Man dürfe sich angesichts der aktuellen Infektionszahlen nicht in falscher Sicherheit wiegen. "Das Virus ist nicht weg und wird auch nicht auf Urlaub gehen." Die Reisewarnungen habe Schallenberg mit seinen Kollegen in den betroffenen Ländern besprochen, diese haben "großes Verständnis gezeigt".

Maske auch ohne Pflicht

Auch Gesundheitsminister Rudolf Anschober (Grüne) mahnte weiterhin zur Vorsicht. Zum Thema Maskenpflicht erklärte er, dass man auch ohne Pflicht zur Maske greifen sollte, "wo sich das mit dem Abstand nicht ausgeht". Aktuell arbeite man an einer Stabilisierung der Lage, derzeit gehe der Trend "erfreulicherweise" noch nicht in Richtung höhere Ansteckungszahlen im ganzen Land. 1.086 aktiv Erkrankte befinden sich aktuell im Land, lediglich zwei Bundesländer seien hier betroffen (Oberösterreich und Wien).

Zudem will die Regierung nun besonders auf Grippeimpfungen setzen, damit Grippe- und Corona-Wellen nicht zusammenfallen im Herbst. "Deshalb verstärken wir das Influenza-Hilfsprogramm", erklärte Anschober. Die Bestellungen für diesen Grippewinter wurden bereits im September 2019 aufgegeben, weil die Produktion so viel Vorlaufzeit brauche. "Ich mache meinen Vorgängern hier keinen Vorwurf, aber wir müssen nachbestellen."

Gratis Grippeimpfungen für Kinder

Impfungen für Kleinkinder sollen hier besonders leicht und kostenlosen sein und in Form von Sprays statt mittels Nadelstich erfolgen. Diese seien besonders verträglich. Die Impfung selbst werde vorgezogen und schon Mitte November gestartet werden, so Anschober. Die Impfquote liege aktuell bei 8 bis 9 Prozent, er hoffe auf eine Steigerung auf 17 oder 18 Prozent.

Für Risikopatienten sei noch keine kostenlose Impfung vorgesehen. Diese sei jedoch nicht so teuer, daran scheitere es nicht, sagte Anschober. Er erhoffe sich durch den elektronischen Impfpass mehr Zulauf zur Impfung durch automatische Erinnerungen. Angesprochen auf eine Impflicht für Mitarbeiter im Gesundheitsbereich zeigte sich Anschober skeptisch. Er setze auf Freiwilligkeit.

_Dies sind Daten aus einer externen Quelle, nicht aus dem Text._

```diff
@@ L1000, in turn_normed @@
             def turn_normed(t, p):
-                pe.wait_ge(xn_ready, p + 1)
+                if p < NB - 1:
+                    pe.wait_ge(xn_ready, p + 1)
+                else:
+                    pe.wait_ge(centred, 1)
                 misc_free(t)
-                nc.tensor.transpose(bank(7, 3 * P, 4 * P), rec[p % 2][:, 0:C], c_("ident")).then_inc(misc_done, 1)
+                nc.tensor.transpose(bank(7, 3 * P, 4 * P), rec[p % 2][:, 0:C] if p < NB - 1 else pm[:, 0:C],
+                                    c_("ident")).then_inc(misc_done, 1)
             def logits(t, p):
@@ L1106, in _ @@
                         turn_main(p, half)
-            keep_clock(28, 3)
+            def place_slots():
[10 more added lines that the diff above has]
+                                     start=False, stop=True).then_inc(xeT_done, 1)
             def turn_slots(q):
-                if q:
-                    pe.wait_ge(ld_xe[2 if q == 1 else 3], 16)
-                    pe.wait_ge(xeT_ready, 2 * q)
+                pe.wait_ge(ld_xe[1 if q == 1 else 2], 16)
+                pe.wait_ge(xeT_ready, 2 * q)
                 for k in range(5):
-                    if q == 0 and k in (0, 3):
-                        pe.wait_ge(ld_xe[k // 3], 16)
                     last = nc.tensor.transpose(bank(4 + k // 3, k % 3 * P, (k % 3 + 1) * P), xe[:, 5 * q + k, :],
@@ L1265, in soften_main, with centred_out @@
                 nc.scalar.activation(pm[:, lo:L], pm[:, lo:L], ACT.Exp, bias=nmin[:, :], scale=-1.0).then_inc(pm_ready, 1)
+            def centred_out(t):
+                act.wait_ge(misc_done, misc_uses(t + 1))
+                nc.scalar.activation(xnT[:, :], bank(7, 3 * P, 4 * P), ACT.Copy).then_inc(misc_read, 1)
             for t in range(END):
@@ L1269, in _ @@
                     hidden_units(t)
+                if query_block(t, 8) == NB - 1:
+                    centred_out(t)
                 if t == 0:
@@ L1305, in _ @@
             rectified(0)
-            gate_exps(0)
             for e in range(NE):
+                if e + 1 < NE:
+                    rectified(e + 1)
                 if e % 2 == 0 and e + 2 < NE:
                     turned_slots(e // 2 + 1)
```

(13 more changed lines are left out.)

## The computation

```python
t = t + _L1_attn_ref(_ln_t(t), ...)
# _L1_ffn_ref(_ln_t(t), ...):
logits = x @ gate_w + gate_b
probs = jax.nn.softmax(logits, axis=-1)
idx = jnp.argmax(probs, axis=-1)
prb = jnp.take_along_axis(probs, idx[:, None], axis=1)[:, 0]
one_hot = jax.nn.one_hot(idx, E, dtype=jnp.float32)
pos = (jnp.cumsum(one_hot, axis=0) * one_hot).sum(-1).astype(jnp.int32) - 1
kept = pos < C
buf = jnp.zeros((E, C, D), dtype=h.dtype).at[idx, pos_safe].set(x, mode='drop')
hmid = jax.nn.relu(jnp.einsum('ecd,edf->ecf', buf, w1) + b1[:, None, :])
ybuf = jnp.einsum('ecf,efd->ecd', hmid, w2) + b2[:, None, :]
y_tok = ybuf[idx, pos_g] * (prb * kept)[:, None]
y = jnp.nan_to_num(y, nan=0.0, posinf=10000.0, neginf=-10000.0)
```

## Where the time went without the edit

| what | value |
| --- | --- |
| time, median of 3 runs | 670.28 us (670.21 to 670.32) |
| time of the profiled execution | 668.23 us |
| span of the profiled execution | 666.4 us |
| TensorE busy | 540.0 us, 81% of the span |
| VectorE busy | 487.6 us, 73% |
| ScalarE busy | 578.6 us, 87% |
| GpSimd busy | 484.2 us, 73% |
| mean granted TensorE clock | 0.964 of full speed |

Nachfragen gab es auch für die neue Zuständigkeit der Polizei bei der Erhebung von Krankheitssymptomen. Hier soll es lediglich um entsprechende Fragen gehen, die neuen Befugnissen sollen eingeschränkt bleiben, so Anschober. Das bestätigte auch Kurz, Ermittler mit Befragungserfahrung seien also geeignet, um Krankheitssymptome zu erfassen.

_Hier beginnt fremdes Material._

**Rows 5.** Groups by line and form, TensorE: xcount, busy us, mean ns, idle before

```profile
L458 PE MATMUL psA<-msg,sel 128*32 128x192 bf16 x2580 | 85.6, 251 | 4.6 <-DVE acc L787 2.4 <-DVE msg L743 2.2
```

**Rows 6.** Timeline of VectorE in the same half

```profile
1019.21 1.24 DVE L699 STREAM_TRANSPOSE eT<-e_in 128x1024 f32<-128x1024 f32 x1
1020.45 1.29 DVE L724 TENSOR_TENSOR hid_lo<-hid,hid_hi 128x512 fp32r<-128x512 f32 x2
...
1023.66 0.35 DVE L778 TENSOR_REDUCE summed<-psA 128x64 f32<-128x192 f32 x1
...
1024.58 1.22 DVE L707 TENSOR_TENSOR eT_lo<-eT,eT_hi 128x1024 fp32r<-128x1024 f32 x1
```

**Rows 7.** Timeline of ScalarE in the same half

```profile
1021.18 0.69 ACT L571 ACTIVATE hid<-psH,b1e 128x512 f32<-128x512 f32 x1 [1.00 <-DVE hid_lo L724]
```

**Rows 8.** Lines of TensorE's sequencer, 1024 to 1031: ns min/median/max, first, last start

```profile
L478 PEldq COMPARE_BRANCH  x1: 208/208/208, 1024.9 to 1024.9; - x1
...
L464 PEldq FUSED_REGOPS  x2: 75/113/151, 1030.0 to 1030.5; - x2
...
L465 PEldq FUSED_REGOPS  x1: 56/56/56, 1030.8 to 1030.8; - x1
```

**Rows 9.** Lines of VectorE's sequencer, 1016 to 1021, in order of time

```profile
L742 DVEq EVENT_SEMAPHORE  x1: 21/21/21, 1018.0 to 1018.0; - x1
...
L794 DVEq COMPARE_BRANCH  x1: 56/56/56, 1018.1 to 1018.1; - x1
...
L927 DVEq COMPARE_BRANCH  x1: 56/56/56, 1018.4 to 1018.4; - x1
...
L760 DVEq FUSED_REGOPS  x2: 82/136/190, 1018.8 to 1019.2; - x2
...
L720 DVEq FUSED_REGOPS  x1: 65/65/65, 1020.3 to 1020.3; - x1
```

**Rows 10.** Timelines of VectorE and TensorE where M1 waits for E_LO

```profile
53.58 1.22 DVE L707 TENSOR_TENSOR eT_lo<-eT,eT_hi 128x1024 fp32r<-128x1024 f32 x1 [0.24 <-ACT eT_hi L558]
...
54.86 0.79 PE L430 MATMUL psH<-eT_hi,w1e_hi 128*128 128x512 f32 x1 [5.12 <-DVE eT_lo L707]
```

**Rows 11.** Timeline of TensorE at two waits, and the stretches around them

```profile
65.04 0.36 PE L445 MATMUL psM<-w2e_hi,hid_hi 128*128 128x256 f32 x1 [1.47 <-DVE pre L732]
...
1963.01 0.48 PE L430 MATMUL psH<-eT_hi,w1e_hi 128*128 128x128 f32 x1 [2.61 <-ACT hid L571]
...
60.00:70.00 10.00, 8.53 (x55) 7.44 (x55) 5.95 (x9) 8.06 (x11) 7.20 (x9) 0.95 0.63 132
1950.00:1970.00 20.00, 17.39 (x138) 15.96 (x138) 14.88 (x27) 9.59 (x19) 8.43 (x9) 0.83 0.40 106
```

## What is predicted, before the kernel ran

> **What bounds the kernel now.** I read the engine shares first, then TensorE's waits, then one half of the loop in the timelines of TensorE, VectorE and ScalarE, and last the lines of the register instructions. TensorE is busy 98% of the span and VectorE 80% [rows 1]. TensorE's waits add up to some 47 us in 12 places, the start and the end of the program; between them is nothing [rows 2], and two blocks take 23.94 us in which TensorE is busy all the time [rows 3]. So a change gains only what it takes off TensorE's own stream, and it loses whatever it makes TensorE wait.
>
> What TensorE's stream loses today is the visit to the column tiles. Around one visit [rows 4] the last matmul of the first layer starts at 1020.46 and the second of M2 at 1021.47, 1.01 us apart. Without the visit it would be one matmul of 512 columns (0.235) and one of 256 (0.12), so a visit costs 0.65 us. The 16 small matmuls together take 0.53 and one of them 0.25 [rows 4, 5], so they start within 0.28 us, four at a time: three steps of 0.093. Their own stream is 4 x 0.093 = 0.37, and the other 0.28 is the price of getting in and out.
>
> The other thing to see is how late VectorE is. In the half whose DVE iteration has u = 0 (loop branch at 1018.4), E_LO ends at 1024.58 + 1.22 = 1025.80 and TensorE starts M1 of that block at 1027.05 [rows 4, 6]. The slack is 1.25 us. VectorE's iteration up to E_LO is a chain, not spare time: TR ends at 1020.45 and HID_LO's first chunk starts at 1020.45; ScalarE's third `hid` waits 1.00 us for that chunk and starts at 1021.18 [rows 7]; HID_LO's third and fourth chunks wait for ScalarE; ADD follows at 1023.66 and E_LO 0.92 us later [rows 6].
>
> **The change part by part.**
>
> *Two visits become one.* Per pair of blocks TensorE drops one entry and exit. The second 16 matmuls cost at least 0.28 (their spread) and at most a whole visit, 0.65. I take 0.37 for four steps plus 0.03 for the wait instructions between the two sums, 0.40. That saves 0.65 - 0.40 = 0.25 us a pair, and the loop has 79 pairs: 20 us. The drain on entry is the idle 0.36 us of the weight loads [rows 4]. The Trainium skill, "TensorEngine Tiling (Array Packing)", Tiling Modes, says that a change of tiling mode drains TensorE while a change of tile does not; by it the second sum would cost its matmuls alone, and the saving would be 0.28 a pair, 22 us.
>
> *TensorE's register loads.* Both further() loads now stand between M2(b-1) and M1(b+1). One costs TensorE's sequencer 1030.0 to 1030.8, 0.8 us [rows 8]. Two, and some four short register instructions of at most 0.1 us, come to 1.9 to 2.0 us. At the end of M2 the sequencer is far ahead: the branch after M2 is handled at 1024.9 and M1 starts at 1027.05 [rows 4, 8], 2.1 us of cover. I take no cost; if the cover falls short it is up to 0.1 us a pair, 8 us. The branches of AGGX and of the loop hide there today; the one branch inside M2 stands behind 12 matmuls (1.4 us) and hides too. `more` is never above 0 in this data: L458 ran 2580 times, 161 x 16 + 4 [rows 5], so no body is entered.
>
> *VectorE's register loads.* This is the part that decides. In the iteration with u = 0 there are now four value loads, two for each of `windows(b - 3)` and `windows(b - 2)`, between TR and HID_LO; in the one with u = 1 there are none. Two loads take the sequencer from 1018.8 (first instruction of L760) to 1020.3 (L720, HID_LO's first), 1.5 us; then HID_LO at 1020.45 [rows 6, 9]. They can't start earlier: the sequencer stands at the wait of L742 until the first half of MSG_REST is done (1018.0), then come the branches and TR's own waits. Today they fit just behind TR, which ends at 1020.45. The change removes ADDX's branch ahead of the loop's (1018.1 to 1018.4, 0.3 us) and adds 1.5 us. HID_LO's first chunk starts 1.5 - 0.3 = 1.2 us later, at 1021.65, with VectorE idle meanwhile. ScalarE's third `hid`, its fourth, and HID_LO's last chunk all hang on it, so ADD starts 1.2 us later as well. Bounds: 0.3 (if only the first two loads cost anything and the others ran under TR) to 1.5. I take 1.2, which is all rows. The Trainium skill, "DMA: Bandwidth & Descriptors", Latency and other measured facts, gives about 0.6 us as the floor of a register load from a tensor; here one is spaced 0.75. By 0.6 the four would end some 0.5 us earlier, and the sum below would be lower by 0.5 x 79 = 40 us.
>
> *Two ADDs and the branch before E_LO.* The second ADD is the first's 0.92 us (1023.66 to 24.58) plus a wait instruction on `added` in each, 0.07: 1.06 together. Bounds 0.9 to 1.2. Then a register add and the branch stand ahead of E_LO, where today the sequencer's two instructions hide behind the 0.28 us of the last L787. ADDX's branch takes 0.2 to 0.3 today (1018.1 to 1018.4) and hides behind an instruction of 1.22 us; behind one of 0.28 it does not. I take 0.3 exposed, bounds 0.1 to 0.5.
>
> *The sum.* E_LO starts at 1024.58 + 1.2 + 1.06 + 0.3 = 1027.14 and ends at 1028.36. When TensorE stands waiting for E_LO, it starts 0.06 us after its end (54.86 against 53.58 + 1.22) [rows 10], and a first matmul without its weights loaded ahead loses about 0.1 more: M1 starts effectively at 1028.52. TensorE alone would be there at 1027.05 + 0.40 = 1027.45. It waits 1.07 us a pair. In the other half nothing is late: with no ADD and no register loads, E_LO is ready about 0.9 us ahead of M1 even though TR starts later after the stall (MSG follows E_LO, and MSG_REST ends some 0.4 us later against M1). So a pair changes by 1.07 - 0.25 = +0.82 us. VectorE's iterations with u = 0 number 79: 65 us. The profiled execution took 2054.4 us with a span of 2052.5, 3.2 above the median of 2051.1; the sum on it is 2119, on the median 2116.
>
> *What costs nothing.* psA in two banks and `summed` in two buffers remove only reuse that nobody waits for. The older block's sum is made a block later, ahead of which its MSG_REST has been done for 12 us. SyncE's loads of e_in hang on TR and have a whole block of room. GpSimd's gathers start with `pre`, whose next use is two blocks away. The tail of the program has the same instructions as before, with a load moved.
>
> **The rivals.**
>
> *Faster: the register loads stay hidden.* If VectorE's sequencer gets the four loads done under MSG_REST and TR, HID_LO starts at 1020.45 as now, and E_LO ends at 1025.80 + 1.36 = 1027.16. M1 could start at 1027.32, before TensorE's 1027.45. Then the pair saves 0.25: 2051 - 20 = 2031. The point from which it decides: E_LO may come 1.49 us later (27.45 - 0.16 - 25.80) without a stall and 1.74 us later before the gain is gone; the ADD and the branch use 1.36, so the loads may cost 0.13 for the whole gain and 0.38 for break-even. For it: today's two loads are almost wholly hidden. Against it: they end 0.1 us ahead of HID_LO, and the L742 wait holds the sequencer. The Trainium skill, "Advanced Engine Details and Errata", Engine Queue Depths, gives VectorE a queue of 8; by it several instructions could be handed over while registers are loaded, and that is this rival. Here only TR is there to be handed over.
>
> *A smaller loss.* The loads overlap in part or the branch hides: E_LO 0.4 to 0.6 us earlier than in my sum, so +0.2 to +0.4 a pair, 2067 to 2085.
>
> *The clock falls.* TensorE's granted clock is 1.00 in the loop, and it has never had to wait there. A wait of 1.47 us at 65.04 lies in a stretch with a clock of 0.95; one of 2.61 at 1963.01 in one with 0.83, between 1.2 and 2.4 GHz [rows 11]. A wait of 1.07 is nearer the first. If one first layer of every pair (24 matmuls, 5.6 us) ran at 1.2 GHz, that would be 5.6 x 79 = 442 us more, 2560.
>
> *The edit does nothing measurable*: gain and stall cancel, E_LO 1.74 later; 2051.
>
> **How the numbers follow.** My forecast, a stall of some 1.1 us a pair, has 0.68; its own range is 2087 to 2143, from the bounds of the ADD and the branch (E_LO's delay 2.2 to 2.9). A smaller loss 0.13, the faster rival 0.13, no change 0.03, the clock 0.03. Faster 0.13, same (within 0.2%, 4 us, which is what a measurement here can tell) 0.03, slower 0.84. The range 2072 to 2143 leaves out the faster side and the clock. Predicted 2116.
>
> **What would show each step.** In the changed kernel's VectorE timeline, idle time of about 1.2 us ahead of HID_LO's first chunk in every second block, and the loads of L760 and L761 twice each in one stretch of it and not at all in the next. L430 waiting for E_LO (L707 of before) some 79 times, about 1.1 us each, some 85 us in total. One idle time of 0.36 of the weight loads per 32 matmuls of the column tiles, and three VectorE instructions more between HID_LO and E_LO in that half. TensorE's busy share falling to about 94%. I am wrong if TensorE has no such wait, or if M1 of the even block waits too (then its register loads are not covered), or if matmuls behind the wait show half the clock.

Letzte Sitzung vor der Sommerpause

Das Parlament verabschiedet sich übrigens am Freitag in eine mehrwöchige Sommerpause. Spezielle institutionelle Vorkehrungen sind auf politischer Ebene keine getroffen worden.

In jedem Fall stehen die Sommermonate politisch ganz im Bann von Corona. Da bekanntlich das Virus alle Prognosen in den Wind schlägt, empfehlen sich auch aus diesem Grund keine großen Reisen ins Ausland. Kanzler, Vizekanzler, Gesundheits- und Innenminister urlauben ohnehin in Österreich. Im Gesundheitsministerium ist der rund 20-köpfige Krisenstab auch im Juli und August rund um die Uhr besetzt, detto in den neun Bundesländern sowie im Innenministerium. Anschobers Corona-Taskforce bestehend aus honorigen Virologen und Epidemiologen kann jederzeit virtuell zusammentreten.

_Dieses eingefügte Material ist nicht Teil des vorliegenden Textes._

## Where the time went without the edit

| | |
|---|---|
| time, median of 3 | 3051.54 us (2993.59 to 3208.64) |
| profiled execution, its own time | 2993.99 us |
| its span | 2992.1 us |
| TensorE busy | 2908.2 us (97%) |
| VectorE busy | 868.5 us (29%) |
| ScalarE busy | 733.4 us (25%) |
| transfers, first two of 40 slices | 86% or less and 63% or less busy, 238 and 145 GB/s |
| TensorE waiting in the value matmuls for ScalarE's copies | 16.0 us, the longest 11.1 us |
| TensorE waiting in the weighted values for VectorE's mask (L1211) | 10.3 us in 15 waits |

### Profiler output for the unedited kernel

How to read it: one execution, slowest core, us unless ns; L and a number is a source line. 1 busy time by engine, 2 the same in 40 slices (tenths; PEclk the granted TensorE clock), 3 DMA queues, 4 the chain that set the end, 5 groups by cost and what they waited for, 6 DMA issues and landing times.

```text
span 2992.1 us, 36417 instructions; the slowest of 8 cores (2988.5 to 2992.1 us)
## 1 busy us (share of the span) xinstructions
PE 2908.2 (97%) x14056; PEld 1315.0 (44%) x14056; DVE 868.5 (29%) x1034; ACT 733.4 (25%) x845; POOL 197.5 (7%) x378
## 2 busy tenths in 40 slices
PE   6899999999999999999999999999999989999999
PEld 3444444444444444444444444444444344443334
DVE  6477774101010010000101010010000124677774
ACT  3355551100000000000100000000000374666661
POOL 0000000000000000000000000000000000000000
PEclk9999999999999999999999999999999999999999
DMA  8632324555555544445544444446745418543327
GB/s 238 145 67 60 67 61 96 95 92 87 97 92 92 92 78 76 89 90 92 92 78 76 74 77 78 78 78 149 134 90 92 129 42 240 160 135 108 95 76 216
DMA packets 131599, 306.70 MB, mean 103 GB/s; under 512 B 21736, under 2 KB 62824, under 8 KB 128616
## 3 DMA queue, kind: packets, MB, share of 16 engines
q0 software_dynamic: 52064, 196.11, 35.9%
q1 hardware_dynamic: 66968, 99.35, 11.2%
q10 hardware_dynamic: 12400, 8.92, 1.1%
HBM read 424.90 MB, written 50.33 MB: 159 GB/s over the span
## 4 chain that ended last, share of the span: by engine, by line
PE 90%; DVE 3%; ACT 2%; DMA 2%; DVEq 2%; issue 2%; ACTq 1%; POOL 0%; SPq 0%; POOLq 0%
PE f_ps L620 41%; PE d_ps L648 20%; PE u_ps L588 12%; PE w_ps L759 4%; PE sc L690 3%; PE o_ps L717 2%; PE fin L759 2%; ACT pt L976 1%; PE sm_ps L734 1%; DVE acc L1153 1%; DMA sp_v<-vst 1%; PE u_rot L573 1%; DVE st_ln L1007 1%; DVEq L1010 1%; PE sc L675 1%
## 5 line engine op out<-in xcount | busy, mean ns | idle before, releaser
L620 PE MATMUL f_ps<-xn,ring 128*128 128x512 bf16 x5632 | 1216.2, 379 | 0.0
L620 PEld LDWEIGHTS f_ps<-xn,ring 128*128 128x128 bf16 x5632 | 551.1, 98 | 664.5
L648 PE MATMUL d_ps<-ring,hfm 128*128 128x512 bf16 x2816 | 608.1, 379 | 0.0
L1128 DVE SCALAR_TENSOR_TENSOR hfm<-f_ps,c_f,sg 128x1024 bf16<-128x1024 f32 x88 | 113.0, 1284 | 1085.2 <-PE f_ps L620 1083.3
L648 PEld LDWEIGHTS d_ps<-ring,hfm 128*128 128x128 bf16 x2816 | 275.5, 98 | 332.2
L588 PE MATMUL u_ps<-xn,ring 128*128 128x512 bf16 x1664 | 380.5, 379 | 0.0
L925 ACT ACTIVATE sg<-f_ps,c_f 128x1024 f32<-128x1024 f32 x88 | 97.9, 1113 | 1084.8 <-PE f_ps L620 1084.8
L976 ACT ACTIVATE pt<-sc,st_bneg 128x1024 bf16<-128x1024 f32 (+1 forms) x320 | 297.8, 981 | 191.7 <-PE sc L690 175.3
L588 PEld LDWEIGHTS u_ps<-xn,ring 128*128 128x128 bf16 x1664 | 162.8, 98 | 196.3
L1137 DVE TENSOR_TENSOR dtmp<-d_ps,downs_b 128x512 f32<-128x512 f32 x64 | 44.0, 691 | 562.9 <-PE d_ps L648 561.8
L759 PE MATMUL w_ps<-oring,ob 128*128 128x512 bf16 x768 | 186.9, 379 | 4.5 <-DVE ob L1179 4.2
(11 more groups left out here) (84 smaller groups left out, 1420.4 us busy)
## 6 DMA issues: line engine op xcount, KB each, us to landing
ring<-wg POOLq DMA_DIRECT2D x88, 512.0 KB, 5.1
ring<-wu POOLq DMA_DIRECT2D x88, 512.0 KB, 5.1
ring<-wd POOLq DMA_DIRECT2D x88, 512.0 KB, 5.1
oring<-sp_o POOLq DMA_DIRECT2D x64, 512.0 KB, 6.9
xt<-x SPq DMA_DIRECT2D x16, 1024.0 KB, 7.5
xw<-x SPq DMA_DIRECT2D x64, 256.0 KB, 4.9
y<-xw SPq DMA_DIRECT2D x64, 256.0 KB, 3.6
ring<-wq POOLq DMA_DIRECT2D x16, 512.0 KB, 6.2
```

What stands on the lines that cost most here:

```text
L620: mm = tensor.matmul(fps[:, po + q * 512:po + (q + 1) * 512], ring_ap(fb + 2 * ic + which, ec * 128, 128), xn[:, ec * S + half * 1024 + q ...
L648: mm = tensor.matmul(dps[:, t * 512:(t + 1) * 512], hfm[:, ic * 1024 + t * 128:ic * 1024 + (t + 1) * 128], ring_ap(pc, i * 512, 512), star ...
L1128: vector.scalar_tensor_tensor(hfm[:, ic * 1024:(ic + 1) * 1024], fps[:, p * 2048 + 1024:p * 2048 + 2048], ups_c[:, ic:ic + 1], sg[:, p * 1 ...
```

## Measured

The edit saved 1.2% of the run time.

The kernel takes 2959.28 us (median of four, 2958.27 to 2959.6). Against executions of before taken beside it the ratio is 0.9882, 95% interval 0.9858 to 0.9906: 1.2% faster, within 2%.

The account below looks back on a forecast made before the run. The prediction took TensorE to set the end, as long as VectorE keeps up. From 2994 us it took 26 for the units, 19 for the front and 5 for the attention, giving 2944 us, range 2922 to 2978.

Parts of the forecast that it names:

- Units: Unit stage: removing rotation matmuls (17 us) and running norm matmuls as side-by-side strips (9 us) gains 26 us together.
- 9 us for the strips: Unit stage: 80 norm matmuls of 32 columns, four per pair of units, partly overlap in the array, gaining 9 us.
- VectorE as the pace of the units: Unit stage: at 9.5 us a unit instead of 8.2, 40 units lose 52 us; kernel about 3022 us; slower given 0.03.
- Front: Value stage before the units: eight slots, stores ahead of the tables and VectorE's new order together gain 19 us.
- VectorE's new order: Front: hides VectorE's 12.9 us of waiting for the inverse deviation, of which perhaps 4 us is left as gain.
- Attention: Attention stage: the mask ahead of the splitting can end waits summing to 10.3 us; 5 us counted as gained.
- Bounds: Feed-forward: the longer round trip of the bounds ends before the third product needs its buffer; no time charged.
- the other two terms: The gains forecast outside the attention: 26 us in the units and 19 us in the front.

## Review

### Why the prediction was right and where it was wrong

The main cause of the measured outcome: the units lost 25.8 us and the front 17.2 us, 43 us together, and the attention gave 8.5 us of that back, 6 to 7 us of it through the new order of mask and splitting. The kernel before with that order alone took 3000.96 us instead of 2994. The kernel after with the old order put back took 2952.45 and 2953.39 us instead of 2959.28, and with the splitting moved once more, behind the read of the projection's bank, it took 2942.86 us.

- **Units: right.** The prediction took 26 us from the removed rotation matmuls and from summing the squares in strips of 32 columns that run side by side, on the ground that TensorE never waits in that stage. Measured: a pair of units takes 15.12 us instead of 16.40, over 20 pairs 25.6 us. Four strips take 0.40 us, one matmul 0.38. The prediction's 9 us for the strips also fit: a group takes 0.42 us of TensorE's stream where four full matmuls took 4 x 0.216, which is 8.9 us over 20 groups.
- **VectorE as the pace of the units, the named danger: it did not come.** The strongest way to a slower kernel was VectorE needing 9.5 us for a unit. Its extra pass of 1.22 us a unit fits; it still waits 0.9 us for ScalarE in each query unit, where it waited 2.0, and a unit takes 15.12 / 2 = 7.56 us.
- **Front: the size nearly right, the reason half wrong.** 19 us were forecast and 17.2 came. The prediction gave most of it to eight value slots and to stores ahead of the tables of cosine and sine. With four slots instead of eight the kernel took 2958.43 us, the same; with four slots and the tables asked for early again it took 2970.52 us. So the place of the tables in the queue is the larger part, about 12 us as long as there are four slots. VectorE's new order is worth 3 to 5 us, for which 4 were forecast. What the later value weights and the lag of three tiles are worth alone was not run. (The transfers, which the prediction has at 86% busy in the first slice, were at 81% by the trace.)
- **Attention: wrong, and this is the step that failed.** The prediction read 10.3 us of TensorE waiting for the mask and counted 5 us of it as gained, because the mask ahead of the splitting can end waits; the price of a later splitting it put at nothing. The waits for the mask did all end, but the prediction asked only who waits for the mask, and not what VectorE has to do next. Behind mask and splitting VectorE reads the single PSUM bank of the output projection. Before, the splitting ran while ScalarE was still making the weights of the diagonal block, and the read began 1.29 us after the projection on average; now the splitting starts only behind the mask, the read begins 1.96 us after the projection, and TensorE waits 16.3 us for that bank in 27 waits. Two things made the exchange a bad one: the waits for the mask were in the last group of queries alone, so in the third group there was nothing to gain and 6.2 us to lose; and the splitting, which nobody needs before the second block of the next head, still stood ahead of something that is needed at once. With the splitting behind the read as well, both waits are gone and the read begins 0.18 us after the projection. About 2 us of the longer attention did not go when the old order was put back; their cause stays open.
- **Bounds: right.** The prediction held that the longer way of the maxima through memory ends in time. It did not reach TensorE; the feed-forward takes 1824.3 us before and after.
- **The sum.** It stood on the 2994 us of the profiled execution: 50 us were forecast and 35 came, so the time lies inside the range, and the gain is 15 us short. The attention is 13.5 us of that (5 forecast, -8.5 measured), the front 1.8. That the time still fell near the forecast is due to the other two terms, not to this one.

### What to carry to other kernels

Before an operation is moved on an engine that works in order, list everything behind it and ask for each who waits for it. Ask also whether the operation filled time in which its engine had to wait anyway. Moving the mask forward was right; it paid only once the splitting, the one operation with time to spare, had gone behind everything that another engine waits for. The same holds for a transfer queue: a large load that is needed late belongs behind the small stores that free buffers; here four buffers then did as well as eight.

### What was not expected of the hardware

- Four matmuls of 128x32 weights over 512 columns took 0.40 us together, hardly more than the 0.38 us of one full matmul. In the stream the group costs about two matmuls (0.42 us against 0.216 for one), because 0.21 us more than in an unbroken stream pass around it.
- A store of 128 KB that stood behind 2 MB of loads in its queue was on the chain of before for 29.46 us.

Generell stellt sich die Regierung auf eine sommerliches Corona-Jojo ein: dass an einem Ort, in einer Stadt, einem Bezirk, einem Bundesland plötzlich die Zahlen explodieren wie derzeit in Oberösterreich, Maßnahmen ergriffen werden, die, so die Hoffnung, schnell wirken - und ein paar Tage später an einem anderen Ort, in einem anderen Bundesland der nächste Cluster aufpoppt.